In the DA we do not shy away from this accountability. We want voters to know and trust that they can consistently expect much better, cleaner, more accountable government from us than from any other political party. That is what we call the “DA difference”. This does not mean that we don’t from time to time fall short. But it means that when we do, we act quickly to fix it and are honest with the public.
The decision by DA Leader Mmusi Maimane to take personal political control of the response to the Cape Town drought crisis is one such moment. It was becoming clear that the City of Cape Town, primarily in the person of Mayor Patricia de Lille, had not been completely upfront with the party and the public about the severity of the situation, or about how to avoid the dreaded Day Zero. Perhaps even more important, the City had implicitly taken on its own shoulders the responsibilities of the national government, namely the provision of bulk water. The City failed to hold the feet of the national government to the fire and had given them a free pass. As a result, the public had overwhelmingly come to believe that it was the DA government that has failed, and quite understandably so.

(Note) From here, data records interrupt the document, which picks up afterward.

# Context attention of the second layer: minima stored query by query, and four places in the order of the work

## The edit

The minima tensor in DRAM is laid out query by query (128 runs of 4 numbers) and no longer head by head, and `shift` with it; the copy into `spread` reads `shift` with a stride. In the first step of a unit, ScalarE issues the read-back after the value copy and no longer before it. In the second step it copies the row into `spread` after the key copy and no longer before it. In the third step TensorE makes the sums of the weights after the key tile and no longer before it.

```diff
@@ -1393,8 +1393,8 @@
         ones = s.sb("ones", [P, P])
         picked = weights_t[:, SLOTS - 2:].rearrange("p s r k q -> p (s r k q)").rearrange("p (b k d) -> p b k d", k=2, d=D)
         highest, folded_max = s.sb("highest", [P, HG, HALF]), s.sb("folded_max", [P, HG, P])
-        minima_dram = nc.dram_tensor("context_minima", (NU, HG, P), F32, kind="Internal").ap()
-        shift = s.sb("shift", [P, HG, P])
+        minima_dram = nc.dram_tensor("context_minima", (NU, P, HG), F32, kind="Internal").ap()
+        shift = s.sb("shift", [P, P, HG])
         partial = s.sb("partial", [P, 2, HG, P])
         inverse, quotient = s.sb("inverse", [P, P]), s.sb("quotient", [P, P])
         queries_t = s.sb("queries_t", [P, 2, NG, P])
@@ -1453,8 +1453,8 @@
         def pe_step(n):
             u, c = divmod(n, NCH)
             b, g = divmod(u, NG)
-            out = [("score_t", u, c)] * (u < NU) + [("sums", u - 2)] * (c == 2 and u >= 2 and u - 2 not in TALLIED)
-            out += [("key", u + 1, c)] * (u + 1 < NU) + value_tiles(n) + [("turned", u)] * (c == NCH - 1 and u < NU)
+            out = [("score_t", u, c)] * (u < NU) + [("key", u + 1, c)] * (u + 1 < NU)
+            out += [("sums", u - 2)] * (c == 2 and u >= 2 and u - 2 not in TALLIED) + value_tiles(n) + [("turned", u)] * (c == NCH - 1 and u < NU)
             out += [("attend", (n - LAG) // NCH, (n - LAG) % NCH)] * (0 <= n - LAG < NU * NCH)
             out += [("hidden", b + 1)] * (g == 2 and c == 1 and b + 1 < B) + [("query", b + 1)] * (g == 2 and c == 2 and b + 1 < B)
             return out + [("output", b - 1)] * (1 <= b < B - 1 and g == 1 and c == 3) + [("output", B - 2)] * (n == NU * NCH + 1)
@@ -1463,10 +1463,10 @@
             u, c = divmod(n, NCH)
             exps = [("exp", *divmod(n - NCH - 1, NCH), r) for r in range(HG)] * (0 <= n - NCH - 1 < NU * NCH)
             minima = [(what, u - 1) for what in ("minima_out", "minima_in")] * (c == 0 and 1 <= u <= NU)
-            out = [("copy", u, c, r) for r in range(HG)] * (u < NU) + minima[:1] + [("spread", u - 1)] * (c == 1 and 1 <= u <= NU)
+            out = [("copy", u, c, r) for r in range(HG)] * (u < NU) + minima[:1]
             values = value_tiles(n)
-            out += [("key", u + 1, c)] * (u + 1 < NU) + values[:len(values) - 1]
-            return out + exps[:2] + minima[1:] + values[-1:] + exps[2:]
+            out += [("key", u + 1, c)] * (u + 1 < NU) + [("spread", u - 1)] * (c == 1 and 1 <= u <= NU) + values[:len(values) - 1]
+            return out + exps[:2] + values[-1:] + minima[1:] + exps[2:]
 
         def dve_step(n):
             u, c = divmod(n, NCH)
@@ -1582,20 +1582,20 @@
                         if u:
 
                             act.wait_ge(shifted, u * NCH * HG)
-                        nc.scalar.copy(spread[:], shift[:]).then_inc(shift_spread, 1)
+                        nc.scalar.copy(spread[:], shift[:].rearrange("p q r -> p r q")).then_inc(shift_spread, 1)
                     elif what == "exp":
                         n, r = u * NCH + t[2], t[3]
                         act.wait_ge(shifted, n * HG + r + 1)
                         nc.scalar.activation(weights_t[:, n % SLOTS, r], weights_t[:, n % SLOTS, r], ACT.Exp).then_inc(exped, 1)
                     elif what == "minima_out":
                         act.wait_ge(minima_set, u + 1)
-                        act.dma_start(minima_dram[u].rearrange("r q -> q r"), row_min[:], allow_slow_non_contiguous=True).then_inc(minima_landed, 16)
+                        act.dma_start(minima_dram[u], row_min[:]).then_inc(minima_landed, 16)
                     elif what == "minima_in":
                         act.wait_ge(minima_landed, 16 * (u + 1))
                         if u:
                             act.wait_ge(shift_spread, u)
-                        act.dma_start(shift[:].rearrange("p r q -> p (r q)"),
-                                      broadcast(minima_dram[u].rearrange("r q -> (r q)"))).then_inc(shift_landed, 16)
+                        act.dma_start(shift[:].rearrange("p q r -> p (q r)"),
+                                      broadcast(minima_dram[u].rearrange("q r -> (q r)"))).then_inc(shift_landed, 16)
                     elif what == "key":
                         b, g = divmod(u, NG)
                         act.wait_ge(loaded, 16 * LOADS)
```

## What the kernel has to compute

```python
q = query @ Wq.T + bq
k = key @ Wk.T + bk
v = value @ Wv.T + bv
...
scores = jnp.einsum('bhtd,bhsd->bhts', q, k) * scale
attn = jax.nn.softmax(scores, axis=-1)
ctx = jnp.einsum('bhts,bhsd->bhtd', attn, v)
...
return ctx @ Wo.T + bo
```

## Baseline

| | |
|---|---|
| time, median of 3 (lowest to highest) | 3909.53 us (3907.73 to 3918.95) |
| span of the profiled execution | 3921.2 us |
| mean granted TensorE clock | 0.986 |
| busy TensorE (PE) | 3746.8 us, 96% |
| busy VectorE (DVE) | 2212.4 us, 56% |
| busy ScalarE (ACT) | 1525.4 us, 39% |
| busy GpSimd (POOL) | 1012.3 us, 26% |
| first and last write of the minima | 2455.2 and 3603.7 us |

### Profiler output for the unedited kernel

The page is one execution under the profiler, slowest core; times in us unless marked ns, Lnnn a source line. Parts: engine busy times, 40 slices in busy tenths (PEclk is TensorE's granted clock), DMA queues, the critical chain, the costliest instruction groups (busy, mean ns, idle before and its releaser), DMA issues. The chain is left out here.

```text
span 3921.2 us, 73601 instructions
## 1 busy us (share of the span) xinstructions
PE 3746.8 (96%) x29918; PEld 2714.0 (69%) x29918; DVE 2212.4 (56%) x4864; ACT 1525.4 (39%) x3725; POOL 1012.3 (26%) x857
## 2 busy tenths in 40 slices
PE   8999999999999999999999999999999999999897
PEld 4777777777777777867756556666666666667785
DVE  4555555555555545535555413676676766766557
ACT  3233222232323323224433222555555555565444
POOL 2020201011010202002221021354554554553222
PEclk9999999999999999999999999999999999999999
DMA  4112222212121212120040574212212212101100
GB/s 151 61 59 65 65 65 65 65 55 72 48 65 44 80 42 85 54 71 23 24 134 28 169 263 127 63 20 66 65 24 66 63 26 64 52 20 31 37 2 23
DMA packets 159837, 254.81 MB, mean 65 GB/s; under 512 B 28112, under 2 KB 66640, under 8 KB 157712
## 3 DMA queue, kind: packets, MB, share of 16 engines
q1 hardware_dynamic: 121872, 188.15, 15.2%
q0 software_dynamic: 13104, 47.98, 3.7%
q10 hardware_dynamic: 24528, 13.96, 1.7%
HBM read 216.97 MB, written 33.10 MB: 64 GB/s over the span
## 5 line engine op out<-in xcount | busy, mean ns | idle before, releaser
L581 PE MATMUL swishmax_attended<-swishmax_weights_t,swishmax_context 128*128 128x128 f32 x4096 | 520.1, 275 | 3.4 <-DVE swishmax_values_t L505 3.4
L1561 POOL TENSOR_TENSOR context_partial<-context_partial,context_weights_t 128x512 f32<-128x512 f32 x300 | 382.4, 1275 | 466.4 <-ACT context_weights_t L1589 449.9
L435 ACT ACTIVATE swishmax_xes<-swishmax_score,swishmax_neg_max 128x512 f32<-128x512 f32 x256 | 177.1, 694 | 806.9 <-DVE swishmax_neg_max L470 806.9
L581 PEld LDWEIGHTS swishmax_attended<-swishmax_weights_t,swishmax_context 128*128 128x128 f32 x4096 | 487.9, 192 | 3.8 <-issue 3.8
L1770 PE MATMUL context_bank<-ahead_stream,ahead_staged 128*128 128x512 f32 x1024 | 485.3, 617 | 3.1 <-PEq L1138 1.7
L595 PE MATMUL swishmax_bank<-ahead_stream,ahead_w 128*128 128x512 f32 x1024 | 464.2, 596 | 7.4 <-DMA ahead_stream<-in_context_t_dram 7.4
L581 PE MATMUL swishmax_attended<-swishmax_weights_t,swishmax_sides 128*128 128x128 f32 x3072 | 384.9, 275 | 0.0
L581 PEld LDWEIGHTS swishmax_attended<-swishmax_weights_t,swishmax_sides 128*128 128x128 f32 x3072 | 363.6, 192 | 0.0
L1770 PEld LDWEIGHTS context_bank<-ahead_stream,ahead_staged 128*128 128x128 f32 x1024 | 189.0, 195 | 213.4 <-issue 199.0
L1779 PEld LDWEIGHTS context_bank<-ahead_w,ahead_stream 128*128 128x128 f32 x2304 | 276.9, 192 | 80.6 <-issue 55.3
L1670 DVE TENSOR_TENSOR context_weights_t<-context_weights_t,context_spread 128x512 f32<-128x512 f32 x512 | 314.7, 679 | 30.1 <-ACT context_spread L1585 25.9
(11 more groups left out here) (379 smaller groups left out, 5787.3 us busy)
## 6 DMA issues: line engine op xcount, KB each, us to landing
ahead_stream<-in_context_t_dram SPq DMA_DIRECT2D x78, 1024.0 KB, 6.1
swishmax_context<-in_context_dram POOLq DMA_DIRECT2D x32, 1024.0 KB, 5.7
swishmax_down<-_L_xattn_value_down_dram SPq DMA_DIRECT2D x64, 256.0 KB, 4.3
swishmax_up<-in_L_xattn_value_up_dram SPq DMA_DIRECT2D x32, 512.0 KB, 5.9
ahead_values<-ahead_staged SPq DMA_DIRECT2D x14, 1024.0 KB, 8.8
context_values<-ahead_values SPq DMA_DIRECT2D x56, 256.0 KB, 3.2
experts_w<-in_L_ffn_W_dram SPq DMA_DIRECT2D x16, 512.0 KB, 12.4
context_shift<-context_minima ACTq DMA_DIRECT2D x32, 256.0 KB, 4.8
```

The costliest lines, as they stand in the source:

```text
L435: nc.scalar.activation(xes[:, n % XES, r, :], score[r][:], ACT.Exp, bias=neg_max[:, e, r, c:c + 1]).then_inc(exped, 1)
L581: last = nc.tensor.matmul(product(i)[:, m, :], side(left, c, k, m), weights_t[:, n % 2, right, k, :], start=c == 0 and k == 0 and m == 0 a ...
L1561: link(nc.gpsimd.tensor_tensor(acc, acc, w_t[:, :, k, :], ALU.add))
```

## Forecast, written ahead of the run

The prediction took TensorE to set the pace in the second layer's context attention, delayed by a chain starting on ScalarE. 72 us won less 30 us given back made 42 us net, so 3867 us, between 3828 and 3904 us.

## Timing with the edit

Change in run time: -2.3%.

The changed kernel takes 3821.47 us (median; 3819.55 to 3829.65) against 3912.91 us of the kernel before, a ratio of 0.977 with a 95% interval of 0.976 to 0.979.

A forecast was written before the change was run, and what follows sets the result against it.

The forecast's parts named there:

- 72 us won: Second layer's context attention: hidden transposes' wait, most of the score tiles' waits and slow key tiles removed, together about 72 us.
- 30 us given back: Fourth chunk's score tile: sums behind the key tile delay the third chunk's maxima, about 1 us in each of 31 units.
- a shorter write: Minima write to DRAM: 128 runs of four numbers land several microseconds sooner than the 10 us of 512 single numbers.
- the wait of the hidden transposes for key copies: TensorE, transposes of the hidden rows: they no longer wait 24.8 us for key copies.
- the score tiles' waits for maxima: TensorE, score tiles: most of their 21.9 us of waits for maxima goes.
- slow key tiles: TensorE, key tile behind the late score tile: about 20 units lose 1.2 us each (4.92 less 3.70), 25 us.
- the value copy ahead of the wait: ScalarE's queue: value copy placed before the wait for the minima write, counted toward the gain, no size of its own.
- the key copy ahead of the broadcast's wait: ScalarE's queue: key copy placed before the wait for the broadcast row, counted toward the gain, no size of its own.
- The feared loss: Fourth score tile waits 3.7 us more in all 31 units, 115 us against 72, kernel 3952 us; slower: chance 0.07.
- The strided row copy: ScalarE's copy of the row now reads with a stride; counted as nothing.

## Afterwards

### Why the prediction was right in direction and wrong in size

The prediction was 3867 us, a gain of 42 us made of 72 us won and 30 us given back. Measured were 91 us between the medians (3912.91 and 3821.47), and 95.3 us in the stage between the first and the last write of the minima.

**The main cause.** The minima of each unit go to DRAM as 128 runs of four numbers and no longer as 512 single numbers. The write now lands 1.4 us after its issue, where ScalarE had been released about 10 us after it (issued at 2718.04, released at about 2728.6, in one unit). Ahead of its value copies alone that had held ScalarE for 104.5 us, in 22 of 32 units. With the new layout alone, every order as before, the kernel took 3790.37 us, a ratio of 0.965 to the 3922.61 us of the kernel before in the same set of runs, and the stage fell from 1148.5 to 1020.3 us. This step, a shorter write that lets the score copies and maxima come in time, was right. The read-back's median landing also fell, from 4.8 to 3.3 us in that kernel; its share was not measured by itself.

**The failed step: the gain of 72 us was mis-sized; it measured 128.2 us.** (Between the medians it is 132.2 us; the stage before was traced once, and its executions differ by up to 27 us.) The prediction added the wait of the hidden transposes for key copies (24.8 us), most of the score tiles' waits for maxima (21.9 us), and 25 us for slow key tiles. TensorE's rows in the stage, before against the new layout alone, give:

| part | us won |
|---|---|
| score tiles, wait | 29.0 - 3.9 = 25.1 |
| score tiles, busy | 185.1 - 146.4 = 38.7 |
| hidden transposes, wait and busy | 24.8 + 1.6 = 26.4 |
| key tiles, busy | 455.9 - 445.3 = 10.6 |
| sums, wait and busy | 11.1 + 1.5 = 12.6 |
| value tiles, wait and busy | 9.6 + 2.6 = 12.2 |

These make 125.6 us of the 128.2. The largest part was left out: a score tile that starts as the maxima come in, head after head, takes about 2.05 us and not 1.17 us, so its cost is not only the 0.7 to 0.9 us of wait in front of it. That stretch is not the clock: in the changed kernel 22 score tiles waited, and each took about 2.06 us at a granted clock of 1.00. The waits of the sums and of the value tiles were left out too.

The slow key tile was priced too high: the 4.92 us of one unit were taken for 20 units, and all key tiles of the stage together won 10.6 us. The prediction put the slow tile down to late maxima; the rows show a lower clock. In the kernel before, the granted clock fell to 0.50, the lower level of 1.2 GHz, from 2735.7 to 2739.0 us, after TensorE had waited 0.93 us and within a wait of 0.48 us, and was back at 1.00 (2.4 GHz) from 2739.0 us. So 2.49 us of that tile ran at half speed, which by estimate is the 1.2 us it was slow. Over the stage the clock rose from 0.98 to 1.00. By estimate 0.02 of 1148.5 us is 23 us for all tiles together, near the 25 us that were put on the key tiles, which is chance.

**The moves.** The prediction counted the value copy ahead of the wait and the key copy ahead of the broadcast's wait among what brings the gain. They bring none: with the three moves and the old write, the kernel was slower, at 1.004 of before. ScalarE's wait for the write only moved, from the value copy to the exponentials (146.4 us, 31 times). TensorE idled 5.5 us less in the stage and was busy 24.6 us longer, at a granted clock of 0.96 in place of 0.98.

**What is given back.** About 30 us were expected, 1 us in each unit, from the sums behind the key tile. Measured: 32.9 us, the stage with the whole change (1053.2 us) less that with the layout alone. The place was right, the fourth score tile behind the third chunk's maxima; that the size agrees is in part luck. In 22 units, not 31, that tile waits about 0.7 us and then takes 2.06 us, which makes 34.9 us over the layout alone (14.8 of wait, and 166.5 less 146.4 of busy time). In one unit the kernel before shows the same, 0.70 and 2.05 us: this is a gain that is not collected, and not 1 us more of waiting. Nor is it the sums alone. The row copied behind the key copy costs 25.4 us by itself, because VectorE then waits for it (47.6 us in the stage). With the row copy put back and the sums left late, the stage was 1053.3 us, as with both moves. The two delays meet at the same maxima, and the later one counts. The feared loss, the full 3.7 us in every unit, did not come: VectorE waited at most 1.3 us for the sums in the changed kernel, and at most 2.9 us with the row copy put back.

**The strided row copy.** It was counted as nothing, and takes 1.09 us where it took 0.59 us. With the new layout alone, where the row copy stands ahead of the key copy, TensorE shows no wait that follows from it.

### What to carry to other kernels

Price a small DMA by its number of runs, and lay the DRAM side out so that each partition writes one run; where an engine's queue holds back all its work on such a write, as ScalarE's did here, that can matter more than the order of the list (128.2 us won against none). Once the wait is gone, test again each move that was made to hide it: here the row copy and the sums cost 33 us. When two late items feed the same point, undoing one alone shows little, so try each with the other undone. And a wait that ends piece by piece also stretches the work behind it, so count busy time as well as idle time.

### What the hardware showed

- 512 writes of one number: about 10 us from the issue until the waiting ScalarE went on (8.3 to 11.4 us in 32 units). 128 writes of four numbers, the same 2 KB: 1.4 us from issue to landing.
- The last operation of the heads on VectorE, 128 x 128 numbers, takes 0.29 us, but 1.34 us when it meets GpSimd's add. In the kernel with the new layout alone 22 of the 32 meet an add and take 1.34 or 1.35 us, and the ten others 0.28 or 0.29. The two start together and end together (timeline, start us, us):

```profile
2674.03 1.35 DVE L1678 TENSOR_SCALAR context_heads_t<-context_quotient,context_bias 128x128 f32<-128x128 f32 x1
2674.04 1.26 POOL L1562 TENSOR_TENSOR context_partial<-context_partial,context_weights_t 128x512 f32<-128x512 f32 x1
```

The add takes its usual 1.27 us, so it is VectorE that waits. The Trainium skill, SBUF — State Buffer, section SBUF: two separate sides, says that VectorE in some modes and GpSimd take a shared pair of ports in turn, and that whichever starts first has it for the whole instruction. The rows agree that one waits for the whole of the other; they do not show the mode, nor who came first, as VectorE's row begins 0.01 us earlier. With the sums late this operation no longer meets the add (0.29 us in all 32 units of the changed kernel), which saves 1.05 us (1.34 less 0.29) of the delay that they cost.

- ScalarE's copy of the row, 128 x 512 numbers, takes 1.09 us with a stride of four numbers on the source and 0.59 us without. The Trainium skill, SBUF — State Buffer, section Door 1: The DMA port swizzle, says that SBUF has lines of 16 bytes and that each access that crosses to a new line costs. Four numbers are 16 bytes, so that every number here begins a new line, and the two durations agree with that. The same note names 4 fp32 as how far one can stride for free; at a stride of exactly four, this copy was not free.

The turning point came when the mayor announced that Day Zero was “probable”, unleashing a wave of panic and water stockpiling that actually made Day Zero even more likely.
With anger reaching boiling point, it was clear drastic intervention was necessary. Maimane’s intervention has been to ensure that DA office bearers in our governments do the best possible job in responding to this major crisis, and do what the public expects of a DA government.
To do anything otherwise would have been in dereliction of the DA’s democratic duty to voters, with profound consequences for the management of the drought response. Maimane instructed the transfer of power of the management of the water crisis to the deputy mayor. This change was achieved in a legally sound way: first through a DA caucus discussion and decision and then through a normal resolution of the full council.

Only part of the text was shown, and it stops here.